- Work request -
What lines in the listing include "iota"? Return a copy of each.

(Material provided begins)

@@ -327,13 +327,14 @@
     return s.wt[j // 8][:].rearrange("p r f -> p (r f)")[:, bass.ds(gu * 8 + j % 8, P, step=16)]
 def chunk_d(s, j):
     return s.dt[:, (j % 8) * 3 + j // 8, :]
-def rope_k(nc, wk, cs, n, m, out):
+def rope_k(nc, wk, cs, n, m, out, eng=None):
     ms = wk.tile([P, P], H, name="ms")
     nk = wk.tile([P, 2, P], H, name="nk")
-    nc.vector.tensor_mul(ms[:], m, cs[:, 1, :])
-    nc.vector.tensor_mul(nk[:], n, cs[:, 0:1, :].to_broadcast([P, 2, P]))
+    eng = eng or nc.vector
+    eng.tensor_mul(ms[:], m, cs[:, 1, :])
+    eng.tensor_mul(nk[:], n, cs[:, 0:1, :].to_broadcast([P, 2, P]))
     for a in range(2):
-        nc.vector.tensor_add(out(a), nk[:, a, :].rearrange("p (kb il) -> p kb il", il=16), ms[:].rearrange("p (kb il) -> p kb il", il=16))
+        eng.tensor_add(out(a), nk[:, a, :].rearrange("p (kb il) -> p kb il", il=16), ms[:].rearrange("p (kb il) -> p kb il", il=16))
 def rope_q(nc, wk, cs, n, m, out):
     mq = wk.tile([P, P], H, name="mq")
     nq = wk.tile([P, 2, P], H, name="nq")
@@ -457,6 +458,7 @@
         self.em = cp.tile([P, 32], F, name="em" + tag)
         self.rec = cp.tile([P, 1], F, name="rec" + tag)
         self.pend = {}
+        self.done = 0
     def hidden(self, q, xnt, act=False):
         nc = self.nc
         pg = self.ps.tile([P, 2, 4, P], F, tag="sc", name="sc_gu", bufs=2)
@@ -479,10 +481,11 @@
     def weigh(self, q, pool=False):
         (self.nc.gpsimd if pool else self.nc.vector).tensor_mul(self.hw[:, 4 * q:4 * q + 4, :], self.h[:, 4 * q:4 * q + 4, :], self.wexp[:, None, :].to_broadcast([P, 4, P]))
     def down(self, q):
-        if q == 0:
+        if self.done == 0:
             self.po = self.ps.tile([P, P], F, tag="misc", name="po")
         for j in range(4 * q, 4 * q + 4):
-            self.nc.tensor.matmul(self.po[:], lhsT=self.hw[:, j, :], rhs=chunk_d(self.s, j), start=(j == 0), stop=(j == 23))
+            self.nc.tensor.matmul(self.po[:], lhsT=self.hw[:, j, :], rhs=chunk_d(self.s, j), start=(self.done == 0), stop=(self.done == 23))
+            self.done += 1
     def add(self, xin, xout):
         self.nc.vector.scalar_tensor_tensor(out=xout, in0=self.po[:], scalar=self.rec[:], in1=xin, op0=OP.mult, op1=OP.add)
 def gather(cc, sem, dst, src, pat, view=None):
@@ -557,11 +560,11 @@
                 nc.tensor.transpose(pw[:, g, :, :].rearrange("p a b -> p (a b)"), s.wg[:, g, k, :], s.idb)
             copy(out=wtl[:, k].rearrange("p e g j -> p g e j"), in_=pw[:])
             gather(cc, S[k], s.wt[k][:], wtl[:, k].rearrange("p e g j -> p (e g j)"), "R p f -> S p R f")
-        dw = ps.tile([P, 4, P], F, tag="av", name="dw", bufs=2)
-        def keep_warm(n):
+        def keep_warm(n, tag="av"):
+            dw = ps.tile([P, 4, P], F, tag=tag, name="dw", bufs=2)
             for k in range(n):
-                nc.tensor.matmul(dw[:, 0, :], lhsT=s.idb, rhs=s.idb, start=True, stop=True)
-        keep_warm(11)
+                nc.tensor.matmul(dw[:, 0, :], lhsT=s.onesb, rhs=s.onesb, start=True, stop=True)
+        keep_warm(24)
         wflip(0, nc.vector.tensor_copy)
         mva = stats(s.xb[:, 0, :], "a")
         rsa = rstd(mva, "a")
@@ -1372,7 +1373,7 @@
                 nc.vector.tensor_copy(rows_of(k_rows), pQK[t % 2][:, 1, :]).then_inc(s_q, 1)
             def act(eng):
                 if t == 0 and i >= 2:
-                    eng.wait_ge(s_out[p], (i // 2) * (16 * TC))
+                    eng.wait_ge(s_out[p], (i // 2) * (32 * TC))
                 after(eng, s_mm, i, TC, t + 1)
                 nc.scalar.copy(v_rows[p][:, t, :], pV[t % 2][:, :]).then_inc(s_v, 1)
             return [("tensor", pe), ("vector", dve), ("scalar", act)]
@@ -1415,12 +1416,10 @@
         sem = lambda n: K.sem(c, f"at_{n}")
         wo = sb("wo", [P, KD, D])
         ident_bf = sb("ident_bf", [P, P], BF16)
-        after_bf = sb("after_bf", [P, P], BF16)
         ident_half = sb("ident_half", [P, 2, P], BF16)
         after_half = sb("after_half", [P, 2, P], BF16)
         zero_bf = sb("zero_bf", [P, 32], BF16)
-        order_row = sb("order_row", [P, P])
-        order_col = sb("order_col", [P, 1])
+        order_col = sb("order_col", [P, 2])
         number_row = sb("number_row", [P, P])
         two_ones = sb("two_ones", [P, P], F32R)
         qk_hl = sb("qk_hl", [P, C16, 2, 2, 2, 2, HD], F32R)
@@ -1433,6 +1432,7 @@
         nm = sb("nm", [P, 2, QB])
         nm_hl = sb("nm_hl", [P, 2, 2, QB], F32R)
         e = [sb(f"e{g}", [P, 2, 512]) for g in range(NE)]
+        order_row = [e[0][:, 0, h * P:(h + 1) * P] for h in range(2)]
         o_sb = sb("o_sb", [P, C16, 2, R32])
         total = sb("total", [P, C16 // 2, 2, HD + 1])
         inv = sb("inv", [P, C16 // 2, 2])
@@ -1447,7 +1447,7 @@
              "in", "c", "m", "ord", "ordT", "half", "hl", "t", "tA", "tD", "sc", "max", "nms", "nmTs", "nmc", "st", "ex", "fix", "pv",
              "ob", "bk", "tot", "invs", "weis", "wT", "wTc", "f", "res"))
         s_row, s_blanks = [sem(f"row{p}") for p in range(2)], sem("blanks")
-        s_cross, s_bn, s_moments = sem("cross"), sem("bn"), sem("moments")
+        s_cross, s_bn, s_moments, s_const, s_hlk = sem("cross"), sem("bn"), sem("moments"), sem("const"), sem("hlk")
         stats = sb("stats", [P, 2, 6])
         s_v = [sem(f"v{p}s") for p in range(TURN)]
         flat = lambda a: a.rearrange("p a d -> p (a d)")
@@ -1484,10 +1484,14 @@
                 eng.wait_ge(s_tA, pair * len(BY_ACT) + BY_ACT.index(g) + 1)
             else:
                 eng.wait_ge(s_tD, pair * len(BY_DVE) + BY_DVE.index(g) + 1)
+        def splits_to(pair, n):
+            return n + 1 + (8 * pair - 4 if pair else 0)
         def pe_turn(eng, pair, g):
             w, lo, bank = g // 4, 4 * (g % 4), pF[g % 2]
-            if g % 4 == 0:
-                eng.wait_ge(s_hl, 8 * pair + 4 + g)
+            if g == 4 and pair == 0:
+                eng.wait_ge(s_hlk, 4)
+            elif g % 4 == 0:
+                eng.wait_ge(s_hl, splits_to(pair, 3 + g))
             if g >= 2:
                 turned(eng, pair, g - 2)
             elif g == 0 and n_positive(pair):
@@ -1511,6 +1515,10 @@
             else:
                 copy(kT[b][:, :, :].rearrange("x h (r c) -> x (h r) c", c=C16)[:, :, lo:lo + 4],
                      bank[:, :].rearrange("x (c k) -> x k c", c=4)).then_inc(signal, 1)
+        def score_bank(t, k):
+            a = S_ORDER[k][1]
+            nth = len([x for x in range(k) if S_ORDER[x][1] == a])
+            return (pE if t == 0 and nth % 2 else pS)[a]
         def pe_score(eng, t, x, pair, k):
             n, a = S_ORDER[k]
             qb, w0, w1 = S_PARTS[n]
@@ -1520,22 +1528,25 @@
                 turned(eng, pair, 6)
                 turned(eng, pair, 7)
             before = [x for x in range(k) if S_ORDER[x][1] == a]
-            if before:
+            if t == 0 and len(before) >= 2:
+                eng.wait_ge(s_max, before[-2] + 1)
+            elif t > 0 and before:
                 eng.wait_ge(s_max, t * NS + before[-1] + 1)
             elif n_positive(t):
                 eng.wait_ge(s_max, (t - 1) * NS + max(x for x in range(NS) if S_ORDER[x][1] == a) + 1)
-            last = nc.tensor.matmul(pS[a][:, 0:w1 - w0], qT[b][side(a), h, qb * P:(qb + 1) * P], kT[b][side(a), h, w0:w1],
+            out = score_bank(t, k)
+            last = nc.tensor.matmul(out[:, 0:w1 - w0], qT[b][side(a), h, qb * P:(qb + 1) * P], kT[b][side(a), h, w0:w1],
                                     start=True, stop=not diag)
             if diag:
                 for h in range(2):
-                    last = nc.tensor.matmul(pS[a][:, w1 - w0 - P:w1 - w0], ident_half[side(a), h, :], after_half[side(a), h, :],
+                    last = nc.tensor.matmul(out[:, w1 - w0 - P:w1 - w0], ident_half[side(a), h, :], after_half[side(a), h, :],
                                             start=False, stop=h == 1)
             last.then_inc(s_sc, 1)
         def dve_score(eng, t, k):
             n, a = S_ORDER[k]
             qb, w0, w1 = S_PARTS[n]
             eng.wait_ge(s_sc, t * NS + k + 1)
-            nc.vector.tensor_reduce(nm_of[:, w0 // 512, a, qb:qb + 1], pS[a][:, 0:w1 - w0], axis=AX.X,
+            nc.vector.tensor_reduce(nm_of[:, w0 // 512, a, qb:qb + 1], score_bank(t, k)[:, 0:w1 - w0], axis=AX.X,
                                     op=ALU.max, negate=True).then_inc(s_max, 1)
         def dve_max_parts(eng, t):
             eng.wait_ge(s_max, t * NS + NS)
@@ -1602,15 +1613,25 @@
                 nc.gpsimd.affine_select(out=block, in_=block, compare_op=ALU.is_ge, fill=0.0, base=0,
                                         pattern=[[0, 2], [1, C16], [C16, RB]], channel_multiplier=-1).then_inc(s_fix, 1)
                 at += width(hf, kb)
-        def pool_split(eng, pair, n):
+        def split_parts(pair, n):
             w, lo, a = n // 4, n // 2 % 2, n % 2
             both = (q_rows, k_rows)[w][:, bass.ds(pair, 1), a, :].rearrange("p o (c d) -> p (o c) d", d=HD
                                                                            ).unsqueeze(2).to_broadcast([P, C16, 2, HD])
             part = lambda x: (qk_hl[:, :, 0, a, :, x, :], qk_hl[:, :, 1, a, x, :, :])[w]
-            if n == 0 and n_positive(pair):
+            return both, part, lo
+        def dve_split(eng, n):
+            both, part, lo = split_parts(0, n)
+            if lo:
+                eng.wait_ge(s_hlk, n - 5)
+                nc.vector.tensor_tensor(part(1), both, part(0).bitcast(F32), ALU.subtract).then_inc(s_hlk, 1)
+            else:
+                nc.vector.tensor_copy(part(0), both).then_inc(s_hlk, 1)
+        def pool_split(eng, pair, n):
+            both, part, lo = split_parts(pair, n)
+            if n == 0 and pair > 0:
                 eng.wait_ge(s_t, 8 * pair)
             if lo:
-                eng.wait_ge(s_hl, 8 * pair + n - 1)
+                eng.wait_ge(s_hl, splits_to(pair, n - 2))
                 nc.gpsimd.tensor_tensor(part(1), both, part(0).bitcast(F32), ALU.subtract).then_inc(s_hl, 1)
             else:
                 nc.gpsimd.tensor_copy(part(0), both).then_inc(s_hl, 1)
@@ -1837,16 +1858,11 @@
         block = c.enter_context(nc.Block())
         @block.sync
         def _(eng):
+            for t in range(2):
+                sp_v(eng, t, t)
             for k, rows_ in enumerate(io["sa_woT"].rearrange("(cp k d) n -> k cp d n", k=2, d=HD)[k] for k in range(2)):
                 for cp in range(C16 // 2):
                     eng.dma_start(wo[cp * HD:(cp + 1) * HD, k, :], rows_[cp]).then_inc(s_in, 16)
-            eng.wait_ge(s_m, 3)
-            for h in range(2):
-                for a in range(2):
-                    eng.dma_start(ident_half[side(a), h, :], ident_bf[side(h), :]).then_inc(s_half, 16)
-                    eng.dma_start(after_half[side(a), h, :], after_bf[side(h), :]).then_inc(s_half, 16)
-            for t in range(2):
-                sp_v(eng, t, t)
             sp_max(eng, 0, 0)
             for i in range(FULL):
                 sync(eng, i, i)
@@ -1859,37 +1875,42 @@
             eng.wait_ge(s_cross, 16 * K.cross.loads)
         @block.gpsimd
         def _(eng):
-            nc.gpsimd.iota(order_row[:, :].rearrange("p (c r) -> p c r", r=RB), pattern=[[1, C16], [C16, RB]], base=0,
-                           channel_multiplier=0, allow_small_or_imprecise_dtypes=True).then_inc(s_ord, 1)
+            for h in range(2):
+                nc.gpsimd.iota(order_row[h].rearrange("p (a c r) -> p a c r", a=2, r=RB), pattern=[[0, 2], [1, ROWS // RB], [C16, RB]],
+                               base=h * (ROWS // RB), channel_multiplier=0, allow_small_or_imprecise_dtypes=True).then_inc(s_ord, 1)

(Material provided ends)

- Exercise response -
-            nc.gpsimd.iota(order_row[:, :].rearrange("p (c r) -> p c r", r=RB), pattern=[[1, C16], [C16, RB]], base=0,
+                nc.gpsimd.iota(order_row[h].rearrange("p (a c r) -> p a c r", a=2, r=RB), pattern=[[0, 2], [1, ROWS // RB], [C16, RB]],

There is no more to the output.